Why doesn't this code work? Basically, this code will accept input strings as 110111111 and output all the patterns satisfying only one constraint:

Which appear consecutively for at least 3 times.

However, apart from this, it will also output patterns having a jitter of 1 character, i.e. patterns like 110 since it appears consecutively for three times except at the last position. But, this just outputs NULL. Another example can be of: a0cc0vaaaabaaadbaaabbaa00bvw. Here, one of the output will be aaaab.

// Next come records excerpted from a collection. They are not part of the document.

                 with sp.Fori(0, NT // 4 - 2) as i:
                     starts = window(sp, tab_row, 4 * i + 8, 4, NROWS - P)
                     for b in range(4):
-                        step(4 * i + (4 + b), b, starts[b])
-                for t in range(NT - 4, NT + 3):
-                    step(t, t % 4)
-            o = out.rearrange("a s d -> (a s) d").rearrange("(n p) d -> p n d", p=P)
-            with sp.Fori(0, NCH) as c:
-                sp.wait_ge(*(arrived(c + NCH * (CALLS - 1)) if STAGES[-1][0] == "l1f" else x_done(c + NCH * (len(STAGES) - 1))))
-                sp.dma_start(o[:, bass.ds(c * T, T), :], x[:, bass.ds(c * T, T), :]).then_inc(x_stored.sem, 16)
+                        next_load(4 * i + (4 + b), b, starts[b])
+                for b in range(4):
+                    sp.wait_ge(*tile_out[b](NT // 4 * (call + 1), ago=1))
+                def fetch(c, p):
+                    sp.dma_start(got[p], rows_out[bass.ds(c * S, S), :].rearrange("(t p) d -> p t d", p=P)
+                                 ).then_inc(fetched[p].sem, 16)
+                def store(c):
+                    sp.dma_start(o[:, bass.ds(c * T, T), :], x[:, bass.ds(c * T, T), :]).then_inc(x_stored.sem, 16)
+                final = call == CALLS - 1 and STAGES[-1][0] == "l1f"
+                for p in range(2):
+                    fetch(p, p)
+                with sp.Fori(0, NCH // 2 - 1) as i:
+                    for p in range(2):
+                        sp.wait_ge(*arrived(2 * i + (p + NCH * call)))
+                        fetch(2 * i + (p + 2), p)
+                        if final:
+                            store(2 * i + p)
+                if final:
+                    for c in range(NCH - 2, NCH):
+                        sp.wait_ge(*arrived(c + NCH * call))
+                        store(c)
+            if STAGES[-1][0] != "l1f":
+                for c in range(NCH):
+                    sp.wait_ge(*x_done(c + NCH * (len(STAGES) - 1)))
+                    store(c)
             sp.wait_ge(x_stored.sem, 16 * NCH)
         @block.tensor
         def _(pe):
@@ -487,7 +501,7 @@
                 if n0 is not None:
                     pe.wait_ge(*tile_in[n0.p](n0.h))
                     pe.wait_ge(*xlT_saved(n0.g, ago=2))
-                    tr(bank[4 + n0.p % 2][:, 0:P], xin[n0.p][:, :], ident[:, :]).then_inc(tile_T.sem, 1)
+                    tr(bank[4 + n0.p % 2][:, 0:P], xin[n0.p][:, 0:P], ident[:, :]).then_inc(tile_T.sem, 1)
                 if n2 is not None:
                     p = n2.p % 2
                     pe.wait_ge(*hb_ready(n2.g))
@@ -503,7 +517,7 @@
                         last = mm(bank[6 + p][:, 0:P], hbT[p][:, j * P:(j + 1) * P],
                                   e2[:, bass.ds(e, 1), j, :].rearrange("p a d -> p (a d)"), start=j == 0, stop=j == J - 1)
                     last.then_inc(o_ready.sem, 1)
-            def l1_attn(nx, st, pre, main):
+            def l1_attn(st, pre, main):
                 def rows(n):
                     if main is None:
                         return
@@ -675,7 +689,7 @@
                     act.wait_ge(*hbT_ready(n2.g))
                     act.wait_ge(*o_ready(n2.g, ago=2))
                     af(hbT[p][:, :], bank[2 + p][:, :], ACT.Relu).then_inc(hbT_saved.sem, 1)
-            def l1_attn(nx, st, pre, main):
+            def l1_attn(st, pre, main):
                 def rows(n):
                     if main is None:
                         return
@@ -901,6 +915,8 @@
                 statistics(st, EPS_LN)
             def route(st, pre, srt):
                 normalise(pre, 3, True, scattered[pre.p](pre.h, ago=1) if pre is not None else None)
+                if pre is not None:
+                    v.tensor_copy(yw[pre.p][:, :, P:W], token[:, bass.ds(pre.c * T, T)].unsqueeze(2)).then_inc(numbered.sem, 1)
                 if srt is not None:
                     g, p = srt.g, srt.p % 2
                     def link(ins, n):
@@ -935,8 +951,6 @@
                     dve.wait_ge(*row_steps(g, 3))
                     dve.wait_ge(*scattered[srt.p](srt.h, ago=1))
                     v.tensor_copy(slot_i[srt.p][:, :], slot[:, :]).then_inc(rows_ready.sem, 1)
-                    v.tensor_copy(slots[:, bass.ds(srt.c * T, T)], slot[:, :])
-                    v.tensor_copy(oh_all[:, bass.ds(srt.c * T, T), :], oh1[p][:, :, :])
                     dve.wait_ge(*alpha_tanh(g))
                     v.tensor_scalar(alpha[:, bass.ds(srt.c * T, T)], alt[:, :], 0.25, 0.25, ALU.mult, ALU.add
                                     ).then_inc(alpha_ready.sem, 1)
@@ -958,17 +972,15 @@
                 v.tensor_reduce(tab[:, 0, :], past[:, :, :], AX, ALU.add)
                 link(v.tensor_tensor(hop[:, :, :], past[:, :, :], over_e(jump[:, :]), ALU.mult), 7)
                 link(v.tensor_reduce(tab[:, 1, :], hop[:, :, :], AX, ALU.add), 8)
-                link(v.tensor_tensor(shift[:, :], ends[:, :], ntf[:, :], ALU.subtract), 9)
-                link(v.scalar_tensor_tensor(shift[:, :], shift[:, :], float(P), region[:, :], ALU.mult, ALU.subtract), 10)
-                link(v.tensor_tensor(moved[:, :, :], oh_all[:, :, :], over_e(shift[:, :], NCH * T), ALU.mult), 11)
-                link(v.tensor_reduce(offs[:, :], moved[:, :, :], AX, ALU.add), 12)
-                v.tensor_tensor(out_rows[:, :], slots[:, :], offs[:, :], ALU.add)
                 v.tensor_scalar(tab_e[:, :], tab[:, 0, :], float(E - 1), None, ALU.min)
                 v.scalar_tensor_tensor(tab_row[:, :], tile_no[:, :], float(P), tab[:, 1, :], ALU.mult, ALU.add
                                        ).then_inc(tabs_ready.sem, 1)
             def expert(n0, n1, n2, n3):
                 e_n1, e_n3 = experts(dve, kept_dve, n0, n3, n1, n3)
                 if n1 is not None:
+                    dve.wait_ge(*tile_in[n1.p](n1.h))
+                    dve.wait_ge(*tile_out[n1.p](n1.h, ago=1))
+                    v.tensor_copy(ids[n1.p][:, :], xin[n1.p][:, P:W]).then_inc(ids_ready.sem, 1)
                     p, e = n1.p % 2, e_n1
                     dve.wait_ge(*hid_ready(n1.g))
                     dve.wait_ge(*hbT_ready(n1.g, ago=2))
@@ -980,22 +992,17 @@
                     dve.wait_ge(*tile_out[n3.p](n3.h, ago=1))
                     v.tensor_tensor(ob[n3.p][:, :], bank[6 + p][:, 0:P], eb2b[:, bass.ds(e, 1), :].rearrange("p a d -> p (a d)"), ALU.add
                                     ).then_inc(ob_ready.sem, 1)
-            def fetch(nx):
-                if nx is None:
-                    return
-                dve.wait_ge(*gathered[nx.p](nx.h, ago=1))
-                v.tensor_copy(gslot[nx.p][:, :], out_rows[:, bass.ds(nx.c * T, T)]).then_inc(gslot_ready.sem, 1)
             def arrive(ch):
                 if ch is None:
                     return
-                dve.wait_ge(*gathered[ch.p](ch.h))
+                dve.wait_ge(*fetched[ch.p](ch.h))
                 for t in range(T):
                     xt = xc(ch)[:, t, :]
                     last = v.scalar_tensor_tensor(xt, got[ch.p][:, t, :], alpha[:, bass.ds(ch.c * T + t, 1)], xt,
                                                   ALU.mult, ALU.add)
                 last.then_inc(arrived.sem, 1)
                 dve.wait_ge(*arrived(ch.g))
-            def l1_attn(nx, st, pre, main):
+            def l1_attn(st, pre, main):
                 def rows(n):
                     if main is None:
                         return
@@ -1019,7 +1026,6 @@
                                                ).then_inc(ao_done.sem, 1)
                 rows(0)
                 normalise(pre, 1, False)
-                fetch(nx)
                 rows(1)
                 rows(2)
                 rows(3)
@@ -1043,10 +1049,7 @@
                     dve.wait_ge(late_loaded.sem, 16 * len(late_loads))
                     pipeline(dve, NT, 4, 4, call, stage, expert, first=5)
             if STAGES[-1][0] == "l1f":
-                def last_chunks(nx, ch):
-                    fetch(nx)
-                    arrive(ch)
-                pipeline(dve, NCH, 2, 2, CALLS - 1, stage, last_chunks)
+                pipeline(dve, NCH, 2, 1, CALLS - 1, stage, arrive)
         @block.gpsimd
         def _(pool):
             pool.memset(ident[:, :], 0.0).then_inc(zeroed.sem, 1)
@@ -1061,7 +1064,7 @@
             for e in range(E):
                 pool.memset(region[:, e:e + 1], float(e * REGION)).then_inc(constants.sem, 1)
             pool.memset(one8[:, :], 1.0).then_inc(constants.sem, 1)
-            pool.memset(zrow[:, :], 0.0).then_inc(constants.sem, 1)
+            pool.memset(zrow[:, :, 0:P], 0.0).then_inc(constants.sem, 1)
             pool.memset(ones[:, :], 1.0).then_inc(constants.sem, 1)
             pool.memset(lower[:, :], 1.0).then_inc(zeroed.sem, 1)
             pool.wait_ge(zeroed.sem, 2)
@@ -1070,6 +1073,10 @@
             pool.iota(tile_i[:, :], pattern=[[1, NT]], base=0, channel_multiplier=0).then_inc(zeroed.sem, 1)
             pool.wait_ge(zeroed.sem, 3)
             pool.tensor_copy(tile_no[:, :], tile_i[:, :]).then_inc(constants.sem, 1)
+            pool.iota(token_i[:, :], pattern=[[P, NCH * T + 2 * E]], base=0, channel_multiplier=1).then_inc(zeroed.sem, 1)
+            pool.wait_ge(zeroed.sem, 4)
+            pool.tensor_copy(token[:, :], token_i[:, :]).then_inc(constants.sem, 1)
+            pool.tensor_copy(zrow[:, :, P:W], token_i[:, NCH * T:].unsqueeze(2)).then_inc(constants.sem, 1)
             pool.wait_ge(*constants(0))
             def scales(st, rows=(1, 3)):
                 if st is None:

Edit: the input can be a string containing characters or numbers. Also, the minimum length of a match should be atleast 2. And yes, the matches overlap. Also, the input will be of the form:

find.string("a0cc0vaaaabaaadbaaabbaa00bvw")` or `find.string("110111111")
halfer
  • 19,824
  • 17
  • 99
  • 186
Qirohchan
  • 1,057
  • 1
  • 9
  • 15
  • 2
    The question could be improved by giving example of usage. For example '`find.strings("a0cc0vaaaabaaadbaaabbaa00bvw")` should return a character vector containing the string `"aaaab"`'. – Richie Cotton Sep 07 '14 at 10:53
  • 1
    It also isn't clear to me what the inputs can be. Is it always a single string? A character vector? Are the characters always lower case letters or number? Or are upper case letters and punctuation allowed? – Richie Cotton Sep 07 '14 at 10:55
  • And I don't know what the shortest match allowed is. For example, `11` appears many times in the first example string, and matches of length 1 appear in many positions. Can matches overlap? – Richie Cotton Sep 07 '14 at 10:57
  • Also, how many characters is your longest input string? For short strings, you could enumerate all possible matches, but this will quickly get very big. – Richie Cotton Sep 07 '14 at 10:59
  • You may find everything you want by using `rle(strsplit(input_string))` and selecting those elements for which `$length >=3` is true. – Carl Witthoft Sep 07 '14 at 12:07
  • @RichieCotton, the input can be a string containing characters or numbers. Also, the minimum length of a match should be atleast 2. And yes, the matches overlap. Also, the input will be of the form, `find.string("a0cc0vaaaabaaadbaaabbaa00bvw") or find.string("110111111"). – Qirohchan Sep 07 '14 at 12:52
  • @RichieCottong, for example, on experimenting in this code, what I did earlier was set a bool variable `flag` which was set to `TRUE` on finding the maximal length match. However, it had the problem that it returned only one rule. For eg: in the input as `101101101110110110`, it returned only `101` like `110` but as you can clearly see, there are other matches as well. – Qirohchan Sep 07 '14 at 12:57
  • 2
    Your question title is literally one of the exact close reasons provided to moderators. Try looking at [how to ask a good question](http://stackoverflow.com/help/how-to-ask) or [how to create a reproducible example](http://stackoverflow.com/questions/5963269/how-to-make-a-great-r-reproducible-example). It's important to edit the question with additional information people ask for; do not simply respond in comments - that doesn't improve the question itself. – MrFlick Sep 07 '14 at 14:18

1 Answers1

1

I haven't looked in depth into the logic of your function, but there's an obvious reason why it sometimes returns NULL. If you don't explicitly use the return function, R functions will return the last expression that they evaluate.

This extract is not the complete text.